New York Times
May 3, 2012

More than a decade after 9/11, thousands of facilities that produce, store or use highly toxic chemicals remain vulnerable to a terrorist attack or accident that could kill or injure hundreds of thousands of people living downwind of an explosion. A Congressional Research Service report identifies 483 facilities in 43 states where a chemical disaster would put 100,000 or more people at risk.

In 2002, Christine Todd Whitman, then the administrator of the Environmental Protection Agency for President George W. Bush, joined with other agencies and drafted a strong, comprehensive chemical safety law that, among other things, would have encouraged producers and users of high-risk chemicals to find safer alternatives or processes. Industry fought back, claiming that the law would be too cumbersome and costly. The White House caved and refused to submit the bill.

What eventually emerged from a divided Congress was a weak law that exempted thousands of facilities from any regulation and required little more than “vulnerability assessments” from the rest.

Ms. Whitman has rejoined the fight, with a letter to the present administrator, Lisa Jackson, urging her to invoke the general duty clause in the Clean Air Act to require companies that produce, use or store toxic chemicals to seek out “safer cost-effective processes” and otherwise improve security “before a tragedy of historic proportions occurs.” Ms.
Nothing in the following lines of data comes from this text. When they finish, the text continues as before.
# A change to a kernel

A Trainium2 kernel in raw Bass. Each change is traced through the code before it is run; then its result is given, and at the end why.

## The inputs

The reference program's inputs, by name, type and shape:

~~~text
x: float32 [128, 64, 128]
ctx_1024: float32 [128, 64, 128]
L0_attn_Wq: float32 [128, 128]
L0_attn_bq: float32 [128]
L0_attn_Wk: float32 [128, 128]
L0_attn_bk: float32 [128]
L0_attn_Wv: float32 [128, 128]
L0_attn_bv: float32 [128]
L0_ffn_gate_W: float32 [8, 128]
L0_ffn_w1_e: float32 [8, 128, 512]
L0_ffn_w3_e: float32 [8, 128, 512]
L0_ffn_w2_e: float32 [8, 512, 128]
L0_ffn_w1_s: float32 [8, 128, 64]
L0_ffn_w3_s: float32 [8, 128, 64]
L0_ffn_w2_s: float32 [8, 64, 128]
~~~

Whitman’s letter followed an identical recommendation from the E.P.A.’s National Environmental Justice Advisory Council, which weighed in because chemical plants are often located near poorer neighborhoods that would be disproportionately affected by an explosion.

The general duty clause — known as the “Bhopal amendment” in reference to the 1984 Union Carbide disaster in India — requires facilities to take steps to prevent accidental releases of dangerous chemicals and to “minimize” the consequences of such a release.

Despite what industry may claim, that is not an impossible task. In 2009, largely on its own initiative, the Clorox Company announced that it would convert all its factories that use lethal, chlorine gas to more efficient and safer manufacturing processes that use a less volatile substitute. But, according to Greenpeace, an environmental group in the forefront of efforts to require safer plants, relatively few facilities have followed Clorox’s lead, even though alternatives for dangerous gases, including ammonia and hydrogen fluoride are available.

Ms. Jackson should use her authority under the Clean Air Act. Given the fierce resistance to any sensible regulation by the current group of Congressional Republicans, it may be the only way to address an all too clear and present danger.